Archaeologists have long suspected that the cave’s artwork was very old, but now, they believe they have a much clearer picture of exactly when—and who—created it. Neanderthals and, later, more modern humans left their artistic mark on the cave starting around 58,000 years ago, according to a new paper published this week in the journal PLOS One.
An international team of archaeologists explored Cueva de Ardales from 2011 to 2018, then used radiocarbon and uranium-thorium dating techniques to understand the cave’s history.

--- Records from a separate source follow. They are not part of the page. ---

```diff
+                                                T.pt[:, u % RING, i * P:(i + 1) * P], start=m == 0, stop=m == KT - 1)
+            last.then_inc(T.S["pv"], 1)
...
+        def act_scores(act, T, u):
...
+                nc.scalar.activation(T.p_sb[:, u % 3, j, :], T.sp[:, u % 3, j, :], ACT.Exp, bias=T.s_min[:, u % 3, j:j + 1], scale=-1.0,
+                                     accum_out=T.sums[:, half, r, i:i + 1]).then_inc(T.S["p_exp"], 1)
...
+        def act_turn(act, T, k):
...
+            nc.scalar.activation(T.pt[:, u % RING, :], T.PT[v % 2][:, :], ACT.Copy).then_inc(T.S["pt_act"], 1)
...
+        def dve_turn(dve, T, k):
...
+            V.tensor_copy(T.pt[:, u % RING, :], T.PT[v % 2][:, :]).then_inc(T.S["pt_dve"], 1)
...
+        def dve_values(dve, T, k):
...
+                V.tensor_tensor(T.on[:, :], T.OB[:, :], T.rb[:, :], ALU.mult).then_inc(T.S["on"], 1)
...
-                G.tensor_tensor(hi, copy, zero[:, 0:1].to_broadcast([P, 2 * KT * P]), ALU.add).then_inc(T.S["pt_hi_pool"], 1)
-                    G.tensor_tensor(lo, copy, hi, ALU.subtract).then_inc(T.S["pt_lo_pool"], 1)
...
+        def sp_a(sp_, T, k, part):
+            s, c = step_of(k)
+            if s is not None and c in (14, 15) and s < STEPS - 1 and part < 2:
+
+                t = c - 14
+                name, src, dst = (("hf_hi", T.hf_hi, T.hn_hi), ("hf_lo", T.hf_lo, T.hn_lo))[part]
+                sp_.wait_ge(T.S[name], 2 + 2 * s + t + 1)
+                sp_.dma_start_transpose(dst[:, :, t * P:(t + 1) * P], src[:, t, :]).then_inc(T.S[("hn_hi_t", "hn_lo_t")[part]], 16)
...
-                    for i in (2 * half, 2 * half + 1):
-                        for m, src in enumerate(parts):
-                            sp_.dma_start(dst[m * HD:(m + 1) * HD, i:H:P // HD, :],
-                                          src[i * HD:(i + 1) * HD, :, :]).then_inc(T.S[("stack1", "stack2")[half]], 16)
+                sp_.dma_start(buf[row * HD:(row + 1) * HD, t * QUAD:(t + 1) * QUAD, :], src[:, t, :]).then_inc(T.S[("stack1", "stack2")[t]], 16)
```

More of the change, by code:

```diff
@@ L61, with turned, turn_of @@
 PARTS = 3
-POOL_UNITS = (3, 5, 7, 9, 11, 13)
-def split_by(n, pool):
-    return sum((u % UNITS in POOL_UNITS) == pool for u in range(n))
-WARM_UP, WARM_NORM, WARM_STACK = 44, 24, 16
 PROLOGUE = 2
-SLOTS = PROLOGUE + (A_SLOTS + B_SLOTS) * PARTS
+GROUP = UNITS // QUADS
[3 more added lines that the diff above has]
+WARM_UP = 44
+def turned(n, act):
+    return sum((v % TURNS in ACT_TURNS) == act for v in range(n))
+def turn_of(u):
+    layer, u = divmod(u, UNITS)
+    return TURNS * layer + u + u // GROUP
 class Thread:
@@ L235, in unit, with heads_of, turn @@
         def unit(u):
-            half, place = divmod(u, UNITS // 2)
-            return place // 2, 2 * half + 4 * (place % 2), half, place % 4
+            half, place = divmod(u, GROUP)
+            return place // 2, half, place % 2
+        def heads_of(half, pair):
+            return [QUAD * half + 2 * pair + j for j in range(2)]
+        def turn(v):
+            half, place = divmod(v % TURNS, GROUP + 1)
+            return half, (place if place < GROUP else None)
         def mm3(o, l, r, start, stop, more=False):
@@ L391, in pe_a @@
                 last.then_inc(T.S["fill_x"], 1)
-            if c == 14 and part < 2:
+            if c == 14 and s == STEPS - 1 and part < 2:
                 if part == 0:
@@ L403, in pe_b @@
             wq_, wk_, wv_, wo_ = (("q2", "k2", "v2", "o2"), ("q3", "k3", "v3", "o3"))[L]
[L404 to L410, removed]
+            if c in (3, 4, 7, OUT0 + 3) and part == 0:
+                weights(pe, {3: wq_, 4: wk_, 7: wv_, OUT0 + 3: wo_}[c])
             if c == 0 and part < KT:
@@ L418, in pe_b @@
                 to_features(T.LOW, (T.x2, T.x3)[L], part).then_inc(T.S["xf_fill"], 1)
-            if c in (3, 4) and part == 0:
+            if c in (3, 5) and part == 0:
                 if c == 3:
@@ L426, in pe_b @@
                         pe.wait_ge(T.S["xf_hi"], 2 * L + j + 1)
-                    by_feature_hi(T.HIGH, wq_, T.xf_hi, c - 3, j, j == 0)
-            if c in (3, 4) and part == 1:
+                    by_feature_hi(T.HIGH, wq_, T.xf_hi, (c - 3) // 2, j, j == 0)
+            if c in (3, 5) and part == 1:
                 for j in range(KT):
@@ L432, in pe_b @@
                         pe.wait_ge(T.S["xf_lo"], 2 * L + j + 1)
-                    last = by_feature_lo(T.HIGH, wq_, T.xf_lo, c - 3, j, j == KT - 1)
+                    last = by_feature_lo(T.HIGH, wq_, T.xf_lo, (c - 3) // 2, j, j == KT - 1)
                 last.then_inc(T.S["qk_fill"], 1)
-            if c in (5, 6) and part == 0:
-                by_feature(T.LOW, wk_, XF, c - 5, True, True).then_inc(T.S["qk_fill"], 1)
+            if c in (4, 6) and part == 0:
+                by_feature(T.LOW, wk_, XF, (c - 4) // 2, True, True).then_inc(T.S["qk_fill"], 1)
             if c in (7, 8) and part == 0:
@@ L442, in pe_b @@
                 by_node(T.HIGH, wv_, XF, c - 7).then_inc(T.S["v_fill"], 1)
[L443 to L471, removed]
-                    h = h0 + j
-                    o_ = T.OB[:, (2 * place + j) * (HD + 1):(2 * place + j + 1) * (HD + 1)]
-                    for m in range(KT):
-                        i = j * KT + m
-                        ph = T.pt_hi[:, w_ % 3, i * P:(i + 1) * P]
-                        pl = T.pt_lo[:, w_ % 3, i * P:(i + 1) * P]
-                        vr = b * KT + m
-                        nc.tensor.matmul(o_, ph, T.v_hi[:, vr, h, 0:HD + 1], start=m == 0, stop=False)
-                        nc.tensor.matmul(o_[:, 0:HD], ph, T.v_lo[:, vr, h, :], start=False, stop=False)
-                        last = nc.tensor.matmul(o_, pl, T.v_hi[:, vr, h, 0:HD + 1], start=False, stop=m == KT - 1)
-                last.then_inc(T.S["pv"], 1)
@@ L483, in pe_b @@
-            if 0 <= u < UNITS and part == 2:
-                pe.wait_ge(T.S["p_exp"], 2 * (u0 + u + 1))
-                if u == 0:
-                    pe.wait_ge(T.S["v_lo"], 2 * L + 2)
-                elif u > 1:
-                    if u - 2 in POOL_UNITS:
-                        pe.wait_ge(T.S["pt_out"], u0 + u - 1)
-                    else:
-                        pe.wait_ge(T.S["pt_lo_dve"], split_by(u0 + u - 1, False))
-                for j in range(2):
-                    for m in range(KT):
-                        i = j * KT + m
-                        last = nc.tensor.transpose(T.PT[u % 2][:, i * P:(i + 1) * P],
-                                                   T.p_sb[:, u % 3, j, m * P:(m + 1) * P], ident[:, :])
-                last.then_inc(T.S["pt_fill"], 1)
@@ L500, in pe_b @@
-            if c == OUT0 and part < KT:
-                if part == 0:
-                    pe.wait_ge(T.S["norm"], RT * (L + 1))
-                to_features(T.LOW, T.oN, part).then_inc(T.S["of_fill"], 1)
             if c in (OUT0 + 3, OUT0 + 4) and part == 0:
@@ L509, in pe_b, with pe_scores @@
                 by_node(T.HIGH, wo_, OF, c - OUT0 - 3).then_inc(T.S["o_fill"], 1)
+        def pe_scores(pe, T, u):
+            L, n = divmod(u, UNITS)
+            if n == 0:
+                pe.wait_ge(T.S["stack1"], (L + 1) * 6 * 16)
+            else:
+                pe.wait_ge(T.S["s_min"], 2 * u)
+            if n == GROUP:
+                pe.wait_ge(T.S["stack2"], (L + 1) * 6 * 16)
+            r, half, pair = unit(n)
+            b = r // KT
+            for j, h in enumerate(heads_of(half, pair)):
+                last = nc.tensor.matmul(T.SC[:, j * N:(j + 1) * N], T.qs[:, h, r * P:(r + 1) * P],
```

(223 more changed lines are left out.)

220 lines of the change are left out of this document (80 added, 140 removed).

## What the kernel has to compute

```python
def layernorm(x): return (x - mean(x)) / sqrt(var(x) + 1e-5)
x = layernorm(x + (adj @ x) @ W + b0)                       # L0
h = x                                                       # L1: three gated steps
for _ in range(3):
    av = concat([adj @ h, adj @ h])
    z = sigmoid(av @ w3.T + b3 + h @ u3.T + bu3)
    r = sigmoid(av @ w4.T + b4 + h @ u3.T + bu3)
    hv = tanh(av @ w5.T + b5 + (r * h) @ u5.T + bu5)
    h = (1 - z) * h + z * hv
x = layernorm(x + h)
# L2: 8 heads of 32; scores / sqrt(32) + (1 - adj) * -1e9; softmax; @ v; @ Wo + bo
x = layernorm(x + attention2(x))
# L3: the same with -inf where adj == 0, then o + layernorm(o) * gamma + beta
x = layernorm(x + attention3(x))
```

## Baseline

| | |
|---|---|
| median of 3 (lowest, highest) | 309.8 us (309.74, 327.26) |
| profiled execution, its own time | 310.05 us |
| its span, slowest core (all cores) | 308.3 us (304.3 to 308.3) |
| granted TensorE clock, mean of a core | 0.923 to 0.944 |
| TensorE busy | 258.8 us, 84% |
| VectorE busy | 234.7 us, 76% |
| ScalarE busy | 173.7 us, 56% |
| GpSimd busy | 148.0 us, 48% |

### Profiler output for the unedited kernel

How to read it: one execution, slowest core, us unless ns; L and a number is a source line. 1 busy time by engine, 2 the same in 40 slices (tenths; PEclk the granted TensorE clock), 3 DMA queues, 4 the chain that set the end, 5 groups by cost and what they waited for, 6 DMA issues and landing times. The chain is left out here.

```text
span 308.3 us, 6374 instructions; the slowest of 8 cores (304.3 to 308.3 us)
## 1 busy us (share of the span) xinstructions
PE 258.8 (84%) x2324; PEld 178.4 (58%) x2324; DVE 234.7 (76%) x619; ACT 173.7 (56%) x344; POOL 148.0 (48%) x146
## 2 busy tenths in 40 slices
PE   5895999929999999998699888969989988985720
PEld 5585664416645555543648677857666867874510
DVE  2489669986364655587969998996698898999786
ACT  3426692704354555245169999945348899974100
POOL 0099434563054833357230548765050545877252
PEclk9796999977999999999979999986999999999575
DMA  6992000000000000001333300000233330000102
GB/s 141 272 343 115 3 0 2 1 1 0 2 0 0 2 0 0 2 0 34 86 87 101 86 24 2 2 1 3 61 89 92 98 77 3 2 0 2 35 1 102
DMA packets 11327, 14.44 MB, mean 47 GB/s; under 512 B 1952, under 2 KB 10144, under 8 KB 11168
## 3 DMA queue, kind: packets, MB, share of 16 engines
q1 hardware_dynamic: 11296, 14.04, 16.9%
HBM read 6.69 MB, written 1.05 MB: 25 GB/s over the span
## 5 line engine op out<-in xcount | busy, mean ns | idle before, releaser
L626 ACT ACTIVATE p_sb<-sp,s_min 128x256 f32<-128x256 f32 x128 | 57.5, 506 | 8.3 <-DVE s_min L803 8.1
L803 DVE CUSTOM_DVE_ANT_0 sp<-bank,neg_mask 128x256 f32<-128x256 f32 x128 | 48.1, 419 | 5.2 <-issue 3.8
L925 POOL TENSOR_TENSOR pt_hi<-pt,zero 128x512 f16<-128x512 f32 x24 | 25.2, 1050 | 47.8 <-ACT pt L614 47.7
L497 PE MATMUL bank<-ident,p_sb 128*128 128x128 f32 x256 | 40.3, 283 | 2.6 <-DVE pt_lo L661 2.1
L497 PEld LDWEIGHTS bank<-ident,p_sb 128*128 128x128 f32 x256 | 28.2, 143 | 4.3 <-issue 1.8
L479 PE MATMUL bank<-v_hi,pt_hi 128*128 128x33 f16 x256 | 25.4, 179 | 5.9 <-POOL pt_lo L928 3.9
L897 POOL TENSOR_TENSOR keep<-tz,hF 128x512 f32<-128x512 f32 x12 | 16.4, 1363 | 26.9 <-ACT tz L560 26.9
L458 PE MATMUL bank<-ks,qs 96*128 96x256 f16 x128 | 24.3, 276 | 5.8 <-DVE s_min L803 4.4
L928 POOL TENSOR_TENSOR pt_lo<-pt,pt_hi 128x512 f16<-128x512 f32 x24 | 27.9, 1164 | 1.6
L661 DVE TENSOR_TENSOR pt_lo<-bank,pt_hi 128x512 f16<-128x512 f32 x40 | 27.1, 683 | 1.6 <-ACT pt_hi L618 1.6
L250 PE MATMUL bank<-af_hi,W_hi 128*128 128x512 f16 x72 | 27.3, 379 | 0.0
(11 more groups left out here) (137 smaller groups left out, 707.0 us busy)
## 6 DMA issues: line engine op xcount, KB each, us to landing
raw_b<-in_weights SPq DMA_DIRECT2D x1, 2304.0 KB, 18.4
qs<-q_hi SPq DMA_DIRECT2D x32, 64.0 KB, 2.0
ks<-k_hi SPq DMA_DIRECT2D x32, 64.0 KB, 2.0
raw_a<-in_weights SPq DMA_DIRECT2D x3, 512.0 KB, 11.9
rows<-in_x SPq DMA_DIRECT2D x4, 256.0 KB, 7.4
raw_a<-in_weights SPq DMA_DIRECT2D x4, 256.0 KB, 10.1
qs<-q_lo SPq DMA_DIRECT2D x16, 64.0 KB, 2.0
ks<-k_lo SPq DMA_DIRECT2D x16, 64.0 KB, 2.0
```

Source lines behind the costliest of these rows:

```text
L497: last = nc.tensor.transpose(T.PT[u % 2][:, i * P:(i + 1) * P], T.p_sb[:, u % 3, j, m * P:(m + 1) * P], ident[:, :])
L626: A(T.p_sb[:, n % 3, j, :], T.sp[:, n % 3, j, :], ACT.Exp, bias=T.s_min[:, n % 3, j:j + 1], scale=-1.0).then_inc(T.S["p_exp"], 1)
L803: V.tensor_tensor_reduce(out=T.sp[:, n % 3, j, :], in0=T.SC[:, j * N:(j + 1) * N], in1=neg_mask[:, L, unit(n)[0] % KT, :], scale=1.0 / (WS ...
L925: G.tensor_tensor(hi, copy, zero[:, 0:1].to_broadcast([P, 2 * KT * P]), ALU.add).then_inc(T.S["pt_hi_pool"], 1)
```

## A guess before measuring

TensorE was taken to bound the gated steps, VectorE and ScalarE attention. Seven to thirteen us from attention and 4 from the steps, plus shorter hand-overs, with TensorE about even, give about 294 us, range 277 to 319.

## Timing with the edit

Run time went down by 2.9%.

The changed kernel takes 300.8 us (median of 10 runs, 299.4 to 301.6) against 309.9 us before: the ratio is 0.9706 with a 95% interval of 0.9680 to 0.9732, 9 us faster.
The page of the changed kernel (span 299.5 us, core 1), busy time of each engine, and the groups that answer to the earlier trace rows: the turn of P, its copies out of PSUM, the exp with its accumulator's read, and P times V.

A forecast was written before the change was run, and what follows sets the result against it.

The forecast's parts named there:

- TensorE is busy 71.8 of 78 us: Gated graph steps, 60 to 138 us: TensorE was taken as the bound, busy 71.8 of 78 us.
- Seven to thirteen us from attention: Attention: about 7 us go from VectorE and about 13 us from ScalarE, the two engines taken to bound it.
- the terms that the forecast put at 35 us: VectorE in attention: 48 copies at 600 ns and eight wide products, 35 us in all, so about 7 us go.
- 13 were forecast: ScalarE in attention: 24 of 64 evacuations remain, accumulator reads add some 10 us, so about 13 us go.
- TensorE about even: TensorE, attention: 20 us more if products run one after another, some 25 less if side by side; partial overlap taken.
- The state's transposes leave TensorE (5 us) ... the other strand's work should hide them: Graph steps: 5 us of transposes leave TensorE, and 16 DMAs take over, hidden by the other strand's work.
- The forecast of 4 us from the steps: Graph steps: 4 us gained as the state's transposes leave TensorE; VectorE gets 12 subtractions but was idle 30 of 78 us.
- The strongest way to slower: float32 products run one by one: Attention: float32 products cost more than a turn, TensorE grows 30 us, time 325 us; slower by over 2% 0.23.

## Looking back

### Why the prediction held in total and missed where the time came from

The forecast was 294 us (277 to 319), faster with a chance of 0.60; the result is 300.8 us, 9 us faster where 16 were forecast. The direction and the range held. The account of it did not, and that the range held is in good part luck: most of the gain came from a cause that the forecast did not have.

They believe Neanderthals first entered the cave during the Middle Paleolithic, or the middle part of the Stone Age, drawing on the walls and maintaining their tools inside. After that, human visits to Cueva de Ardales ebbed and flowed all the way through to the late Neolithic/Chalcolithic period—the latter part of the Stone Age and the Copper Age—about 5,500 years ago,
Based on items archaeologists found within the cave, they also suspect it was used solely to create art and bury the dead—not as a shelter. This suggests that the site was highly symbolic to its visitors.
“What is very exciting is that, as far as we can tell so far, Ardales was not a classic camp site,” Gerd-Christian Weniger, an archaeologist at the University of Cologne and one of the paper’s authors, tells Gizmodo’s Isaac Schultz. “That was not clear before the excavations.”
Though they didn’t find any fireplaces or other evidence to suggest domestic occupation of the cavern, researchers did document a deer tooth, a wildcat bone, pieces of ocher, some tools and the jaw of a 12-year-old boy, among other artifacts. They also found a rope fragment and charcoal dating back to the late 16th or early 17th century, which suggests that someone rappelled into the cave a few hundred years before the 1821 earthquake bared its entrance.